Martine Quessy applaudit la décision de faire vacciner les proches aidants, précisant que ça va éviter aux parents de devoir faire garder leur enfant lorsqu’ils devront se rendre en clinique pour recevoir le vaccin.

C’est très bien pensé pour éviter l’épuisement de nos familles.

Une citation de :Martine Quessy, directrice d’Autisme Mauricie

Plusieurs organismes faisaient pression sur le gouvernement depuis plusieurs mois. Ils estimaient que les personnes handicapées évitaient de sortir de chez elles de peur de contracter la COVID-19, alors que la majorité de la population avait notamment repris les sorties au restaurant et d’autres activités sociales.

Les défenseurs des personnes handicapées ont aussi maintes fois répété que cette catégorie de population est plus vulnérable à la COVID-19.

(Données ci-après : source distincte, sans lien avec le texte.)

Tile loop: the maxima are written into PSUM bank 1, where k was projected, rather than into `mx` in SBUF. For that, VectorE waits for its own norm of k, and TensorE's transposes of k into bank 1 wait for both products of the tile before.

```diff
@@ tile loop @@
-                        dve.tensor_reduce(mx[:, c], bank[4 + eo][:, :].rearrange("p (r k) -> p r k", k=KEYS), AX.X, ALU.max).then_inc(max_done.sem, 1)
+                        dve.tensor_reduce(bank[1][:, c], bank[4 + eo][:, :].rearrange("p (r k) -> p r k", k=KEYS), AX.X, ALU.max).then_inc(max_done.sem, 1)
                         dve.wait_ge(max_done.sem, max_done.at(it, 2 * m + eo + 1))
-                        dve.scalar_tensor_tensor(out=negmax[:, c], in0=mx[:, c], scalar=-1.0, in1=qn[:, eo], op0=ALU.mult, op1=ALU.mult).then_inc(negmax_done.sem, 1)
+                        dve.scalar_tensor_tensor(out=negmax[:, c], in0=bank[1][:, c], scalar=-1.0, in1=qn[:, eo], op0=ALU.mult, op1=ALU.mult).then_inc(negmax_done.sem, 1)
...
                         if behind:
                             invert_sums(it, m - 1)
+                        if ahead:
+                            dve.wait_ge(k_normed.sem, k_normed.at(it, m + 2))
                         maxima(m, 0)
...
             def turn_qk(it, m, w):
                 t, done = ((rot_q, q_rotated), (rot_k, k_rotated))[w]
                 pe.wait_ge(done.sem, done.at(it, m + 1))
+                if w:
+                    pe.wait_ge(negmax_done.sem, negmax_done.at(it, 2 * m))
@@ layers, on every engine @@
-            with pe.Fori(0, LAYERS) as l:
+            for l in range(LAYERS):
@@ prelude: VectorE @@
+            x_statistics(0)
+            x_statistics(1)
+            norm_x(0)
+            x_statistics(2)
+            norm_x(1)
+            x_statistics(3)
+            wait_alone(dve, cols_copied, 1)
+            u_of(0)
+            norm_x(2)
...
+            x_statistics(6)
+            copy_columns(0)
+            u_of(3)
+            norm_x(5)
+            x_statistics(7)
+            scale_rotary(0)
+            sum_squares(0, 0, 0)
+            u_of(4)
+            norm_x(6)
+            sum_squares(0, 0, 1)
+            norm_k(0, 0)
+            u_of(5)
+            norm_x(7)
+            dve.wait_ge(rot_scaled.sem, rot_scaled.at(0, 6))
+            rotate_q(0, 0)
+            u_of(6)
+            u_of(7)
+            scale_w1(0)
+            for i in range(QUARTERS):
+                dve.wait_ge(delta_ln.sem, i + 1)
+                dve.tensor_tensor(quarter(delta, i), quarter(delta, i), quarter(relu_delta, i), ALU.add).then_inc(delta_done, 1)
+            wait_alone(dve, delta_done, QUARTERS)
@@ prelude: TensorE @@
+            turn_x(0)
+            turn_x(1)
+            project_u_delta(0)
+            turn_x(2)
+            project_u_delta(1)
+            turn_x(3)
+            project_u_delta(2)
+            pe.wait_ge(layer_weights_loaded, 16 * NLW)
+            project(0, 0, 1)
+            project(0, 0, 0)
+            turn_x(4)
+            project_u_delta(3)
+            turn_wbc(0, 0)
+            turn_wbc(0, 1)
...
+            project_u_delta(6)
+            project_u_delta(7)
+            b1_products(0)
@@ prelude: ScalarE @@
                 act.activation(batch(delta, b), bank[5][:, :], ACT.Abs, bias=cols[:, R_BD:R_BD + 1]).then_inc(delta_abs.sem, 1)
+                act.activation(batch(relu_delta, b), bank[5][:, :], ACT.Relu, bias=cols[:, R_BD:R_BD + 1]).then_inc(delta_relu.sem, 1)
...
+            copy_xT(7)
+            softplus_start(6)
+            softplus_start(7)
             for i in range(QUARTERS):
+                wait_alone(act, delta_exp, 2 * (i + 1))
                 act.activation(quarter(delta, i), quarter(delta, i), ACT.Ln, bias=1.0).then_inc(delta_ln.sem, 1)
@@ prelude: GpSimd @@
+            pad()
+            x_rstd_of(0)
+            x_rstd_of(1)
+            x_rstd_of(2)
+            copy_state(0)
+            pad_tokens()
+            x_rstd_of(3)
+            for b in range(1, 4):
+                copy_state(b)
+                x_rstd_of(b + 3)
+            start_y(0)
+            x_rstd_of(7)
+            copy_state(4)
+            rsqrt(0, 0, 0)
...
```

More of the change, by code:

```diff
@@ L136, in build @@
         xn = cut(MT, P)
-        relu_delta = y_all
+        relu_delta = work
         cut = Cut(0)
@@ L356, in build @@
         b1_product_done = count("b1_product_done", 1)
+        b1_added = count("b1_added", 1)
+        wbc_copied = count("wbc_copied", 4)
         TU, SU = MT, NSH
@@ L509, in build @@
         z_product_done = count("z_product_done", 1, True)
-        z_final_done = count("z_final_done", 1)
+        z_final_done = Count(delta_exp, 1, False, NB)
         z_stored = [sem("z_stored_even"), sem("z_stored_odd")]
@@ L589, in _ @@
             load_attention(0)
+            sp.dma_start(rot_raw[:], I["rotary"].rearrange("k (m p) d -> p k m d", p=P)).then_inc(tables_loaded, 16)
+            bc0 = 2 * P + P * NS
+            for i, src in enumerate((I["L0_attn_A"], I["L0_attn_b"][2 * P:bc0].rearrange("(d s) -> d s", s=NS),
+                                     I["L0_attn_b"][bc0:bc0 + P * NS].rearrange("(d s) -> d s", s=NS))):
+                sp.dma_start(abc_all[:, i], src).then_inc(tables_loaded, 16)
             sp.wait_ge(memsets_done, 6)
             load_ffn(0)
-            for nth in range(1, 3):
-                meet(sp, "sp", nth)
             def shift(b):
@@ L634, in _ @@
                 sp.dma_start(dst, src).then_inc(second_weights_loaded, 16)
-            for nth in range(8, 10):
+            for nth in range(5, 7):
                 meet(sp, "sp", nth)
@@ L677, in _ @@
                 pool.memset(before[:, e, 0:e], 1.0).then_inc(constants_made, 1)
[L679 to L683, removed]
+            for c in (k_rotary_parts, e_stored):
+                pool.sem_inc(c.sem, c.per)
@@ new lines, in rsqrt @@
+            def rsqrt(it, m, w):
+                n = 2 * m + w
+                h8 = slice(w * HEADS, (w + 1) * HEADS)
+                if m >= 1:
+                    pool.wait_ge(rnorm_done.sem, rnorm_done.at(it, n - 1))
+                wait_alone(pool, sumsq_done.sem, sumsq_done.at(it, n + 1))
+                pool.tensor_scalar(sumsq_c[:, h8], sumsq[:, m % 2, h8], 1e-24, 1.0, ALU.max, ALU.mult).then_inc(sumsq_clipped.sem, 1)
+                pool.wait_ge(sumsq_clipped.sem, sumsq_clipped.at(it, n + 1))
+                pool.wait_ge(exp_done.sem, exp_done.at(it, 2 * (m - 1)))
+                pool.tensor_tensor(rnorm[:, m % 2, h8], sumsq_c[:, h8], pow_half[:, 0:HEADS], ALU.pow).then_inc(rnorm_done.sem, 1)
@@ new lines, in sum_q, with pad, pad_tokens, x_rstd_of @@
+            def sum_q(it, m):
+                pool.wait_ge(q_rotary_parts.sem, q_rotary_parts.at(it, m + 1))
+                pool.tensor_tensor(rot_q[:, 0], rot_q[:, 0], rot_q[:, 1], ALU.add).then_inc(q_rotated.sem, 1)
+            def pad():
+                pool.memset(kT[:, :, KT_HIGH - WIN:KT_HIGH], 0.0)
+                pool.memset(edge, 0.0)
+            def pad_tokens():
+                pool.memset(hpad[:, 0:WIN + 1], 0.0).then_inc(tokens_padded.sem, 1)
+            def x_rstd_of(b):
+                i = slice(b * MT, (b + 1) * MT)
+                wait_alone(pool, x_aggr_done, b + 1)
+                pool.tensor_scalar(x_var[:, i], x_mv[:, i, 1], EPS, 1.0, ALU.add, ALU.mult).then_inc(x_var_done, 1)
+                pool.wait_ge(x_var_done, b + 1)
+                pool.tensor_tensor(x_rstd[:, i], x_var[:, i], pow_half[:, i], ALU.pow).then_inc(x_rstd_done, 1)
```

Je pense qu’il y a sûrement beaucoup de proches et de personnes qui sont aussi émus que je le suis en ce moment d’avoir cette excellente nouvelle-là, affirme Martin Caouette, professeur titulaire de la Chaire de recherche autodétermination et handicap à l’Université du Québec à Trois-Rivières.

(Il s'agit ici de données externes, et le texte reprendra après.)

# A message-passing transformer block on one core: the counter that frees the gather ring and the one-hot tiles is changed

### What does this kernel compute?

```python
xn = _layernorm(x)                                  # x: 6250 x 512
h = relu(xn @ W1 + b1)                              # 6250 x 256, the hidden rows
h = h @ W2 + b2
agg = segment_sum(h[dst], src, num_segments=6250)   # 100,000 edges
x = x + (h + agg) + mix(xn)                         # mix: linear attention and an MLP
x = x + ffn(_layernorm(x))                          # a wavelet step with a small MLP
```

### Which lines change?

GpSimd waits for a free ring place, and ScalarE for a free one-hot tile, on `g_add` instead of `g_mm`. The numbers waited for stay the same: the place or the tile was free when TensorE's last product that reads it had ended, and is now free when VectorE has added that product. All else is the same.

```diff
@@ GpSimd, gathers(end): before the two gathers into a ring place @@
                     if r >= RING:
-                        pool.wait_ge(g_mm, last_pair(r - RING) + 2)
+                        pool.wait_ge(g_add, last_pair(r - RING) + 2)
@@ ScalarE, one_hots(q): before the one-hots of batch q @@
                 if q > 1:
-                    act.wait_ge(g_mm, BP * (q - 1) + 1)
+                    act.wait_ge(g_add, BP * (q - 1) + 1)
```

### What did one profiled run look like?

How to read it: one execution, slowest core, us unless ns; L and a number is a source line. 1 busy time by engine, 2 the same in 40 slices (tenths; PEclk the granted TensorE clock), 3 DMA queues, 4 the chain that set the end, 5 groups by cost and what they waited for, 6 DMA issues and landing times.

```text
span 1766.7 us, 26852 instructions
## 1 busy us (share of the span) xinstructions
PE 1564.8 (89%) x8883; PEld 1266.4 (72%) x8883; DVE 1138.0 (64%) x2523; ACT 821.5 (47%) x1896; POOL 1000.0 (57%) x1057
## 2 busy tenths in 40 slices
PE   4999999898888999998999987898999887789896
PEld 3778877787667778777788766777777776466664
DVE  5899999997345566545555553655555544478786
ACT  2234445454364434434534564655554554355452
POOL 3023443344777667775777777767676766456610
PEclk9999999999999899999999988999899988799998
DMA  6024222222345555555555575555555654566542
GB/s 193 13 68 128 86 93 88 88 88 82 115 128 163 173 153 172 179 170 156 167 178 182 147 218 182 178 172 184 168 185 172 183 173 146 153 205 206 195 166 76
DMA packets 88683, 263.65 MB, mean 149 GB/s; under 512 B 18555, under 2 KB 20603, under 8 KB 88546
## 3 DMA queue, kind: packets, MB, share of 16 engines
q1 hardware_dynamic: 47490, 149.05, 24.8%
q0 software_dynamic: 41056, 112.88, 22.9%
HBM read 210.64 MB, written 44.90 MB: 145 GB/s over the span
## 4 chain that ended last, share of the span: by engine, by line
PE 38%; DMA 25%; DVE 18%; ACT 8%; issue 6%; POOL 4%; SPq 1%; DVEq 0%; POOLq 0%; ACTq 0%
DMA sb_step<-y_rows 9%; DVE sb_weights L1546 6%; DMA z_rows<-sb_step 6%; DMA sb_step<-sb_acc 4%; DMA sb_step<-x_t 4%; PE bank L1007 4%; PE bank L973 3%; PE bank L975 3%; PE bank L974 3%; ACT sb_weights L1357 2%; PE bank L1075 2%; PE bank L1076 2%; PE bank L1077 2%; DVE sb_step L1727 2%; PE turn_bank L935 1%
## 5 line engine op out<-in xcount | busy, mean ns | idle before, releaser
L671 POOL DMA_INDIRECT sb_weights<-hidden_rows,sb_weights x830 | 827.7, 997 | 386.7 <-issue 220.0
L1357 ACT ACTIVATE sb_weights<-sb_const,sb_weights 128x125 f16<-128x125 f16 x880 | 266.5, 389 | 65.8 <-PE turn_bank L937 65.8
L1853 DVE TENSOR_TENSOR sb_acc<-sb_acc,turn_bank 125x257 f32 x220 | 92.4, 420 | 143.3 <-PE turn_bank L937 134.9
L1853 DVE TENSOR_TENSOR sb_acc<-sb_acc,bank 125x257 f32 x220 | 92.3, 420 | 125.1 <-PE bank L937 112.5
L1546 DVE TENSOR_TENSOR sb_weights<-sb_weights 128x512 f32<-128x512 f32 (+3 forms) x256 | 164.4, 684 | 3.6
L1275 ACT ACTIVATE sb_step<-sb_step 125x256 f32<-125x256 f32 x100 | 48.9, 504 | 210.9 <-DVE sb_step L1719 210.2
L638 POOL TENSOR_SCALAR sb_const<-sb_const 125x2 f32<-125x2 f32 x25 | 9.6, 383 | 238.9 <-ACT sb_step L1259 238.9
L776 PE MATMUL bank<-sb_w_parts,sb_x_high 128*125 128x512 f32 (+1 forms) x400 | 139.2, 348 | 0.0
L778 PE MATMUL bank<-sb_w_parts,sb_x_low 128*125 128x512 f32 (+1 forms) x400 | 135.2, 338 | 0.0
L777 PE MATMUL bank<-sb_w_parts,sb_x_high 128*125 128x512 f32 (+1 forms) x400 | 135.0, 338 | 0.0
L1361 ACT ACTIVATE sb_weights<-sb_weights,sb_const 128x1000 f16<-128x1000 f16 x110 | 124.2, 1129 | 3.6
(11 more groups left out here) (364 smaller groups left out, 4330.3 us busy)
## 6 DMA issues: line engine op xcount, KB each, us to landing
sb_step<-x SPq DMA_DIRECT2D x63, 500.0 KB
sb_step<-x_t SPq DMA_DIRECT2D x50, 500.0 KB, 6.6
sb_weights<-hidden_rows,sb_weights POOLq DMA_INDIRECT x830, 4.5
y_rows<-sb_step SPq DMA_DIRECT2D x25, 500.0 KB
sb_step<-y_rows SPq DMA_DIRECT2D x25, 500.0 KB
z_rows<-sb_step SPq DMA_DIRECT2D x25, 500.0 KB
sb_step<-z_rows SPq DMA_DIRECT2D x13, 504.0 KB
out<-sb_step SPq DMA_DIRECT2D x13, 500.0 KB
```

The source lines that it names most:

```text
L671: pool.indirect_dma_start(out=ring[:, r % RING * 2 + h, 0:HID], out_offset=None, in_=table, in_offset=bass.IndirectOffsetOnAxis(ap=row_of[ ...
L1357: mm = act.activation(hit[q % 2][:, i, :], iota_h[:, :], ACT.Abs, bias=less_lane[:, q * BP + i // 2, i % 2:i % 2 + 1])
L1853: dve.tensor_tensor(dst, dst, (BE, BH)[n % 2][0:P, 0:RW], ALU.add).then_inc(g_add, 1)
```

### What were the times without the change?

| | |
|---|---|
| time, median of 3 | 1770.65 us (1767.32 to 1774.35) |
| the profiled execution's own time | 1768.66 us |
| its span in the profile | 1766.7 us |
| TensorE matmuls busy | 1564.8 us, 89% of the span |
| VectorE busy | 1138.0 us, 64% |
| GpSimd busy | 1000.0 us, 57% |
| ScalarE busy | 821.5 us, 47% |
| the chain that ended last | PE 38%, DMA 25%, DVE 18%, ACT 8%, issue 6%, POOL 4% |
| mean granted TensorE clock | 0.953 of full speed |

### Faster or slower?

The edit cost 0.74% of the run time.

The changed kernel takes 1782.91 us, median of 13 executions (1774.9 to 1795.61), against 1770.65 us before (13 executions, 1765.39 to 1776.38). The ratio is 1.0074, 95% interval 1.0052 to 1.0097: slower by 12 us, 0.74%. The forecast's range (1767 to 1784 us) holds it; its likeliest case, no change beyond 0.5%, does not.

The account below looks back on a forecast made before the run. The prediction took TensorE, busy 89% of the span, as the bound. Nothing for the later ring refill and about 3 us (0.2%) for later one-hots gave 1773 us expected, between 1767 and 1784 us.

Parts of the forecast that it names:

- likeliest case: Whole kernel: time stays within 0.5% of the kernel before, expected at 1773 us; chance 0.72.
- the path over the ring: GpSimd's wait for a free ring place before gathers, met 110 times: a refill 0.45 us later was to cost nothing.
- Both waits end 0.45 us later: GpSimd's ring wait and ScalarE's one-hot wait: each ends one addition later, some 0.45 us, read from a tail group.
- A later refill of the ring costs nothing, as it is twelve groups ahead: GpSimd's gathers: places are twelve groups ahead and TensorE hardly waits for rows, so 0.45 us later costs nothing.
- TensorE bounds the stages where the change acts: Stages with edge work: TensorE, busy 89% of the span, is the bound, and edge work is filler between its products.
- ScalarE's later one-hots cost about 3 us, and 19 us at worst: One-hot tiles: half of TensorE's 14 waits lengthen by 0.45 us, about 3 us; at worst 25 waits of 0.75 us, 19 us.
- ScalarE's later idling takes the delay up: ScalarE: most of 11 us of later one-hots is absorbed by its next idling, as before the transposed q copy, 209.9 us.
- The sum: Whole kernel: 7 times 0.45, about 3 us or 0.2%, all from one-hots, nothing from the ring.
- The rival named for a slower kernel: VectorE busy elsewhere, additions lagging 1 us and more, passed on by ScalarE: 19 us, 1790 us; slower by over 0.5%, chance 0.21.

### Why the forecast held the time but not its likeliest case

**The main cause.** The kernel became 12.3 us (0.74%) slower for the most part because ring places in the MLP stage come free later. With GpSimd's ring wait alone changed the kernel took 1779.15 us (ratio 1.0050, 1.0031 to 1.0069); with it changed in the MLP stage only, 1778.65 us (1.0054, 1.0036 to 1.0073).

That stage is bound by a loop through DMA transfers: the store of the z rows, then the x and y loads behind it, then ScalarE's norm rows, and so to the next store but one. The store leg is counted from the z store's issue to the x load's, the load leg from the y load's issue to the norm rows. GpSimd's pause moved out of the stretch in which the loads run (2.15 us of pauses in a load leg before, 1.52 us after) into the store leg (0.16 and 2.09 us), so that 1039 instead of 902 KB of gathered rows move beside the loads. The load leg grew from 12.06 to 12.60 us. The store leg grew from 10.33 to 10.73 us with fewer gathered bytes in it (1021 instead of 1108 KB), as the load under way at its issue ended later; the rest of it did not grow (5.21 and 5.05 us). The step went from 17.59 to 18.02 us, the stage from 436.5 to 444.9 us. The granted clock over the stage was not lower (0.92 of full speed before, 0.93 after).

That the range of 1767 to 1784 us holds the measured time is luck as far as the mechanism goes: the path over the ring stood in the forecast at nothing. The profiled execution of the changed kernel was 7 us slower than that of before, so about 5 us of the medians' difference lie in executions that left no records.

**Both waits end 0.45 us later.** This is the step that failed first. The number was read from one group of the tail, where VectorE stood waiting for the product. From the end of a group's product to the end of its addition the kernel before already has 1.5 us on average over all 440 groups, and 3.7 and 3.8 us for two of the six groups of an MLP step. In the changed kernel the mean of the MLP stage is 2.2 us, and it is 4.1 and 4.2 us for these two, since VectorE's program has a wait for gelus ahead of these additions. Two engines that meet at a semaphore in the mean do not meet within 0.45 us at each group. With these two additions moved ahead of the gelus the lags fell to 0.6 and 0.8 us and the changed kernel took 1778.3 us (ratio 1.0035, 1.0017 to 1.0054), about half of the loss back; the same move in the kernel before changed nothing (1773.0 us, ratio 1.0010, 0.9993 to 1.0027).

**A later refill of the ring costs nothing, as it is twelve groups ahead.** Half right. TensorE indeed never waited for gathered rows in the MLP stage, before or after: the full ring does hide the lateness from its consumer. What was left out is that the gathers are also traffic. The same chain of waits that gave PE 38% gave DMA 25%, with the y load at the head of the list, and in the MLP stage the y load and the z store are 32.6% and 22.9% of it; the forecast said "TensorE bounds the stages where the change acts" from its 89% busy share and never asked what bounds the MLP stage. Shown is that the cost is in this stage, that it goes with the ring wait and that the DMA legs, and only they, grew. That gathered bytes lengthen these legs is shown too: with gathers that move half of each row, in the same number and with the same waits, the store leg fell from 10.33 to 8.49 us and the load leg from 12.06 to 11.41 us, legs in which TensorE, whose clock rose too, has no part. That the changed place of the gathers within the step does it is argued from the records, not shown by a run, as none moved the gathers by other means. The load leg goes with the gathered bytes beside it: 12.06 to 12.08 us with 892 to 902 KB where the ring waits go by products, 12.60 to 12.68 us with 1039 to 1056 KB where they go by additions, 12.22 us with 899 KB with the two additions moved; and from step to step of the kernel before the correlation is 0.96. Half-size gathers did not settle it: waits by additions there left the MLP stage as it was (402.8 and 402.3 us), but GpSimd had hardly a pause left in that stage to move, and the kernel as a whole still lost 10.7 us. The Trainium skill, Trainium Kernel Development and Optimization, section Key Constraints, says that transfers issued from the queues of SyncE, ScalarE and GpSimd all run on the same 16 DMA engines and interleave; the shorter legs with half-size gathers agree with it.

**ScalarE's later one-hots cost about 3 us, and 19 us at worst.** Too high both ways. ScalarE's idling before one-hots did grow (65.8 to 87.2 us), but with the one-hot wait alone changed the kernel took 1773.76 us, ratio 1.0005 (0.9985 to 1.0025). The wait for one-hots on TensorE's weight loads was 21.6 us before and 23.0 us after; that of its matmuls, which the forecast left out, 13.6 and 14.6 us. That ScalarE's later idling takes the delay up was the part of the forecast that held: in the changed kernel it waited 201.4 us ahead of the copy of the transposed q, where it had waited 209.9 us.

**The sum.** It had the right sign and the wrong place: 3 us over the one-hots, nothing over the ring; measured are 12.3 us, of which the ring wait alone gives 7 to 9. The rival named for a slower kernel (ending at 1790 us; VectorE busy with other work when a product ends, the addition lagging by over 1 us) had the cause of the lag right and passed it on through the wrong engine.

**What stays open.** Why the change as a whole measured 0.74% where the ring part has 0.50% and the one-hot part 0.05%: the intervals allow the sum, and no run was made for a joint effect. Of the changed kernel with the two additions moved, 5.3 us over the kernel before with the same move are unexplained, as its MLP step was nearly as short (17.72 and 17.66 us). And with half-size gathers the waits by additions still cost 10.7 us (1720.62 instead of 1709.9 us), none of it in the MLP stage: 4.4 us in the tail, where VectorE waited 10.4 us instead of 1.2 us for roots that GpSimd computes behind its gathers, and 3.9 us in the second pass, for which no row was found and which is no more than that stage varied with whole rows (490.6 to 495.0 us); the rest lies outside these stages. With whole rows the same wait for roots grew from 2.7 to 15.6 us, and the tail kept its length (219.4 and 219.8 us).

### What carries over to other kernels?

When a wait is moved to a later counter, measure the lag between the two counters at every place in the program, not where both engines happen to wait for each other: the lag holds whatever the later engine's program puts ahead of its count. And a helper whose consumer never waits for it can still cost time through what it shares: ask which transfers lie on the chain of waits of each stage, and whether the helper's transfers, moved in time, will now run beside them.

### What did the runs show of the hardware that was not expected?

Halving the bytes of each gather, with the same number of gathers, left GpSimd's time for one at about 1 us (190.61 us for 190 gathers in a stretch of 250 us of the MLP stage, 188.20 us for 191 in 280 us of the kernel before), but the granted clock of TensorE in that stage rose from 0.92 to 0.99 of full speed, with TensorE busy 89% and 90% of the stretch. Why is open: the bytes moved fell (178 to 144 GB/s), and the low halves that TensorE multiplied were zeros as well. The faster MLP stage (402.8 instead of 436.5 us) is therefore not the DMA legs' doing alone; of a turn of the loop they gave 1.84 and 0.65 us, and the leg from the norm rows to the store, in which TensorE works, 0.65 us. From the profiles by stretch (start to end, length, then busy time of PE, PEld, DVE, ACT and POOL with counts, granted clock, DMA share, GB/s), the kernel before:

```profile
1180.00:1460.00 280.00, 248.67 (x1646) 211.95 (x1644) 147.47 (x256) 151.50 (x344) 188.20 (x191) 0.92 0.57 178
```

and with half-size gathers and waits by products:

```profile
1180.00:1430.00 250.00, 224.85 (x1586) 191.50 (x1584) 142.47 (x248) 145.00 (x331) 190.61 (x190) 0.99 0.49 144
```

Même si le ministre de la Santé et des Services sociaux Christian Dubé a indiqué que la disponibilité de nouvelles doses de vaccin permet d’ouvrir la vaccination à ce groupe, Martin Caouette croit que la mise en demeure envoyée au gouvernement du Québec par des proches de personnes handicapées aurait accéléré les choses.

L’expert juge que le risque de contracter la COVID-19 et d’en subir des complications est plus grand pour les personnes handicapées, selon la nature de leur handicap. Il souligne aussi la difficulté de ce groupe à accéder à des soins de santé.

C’est une inégalité qui était là de reléguer au dernier rang, c’est-à-dire au même rang que la population générale, [une inégalité] qui heureusement vient d’être corrigée par le ministre, se réjouit-il.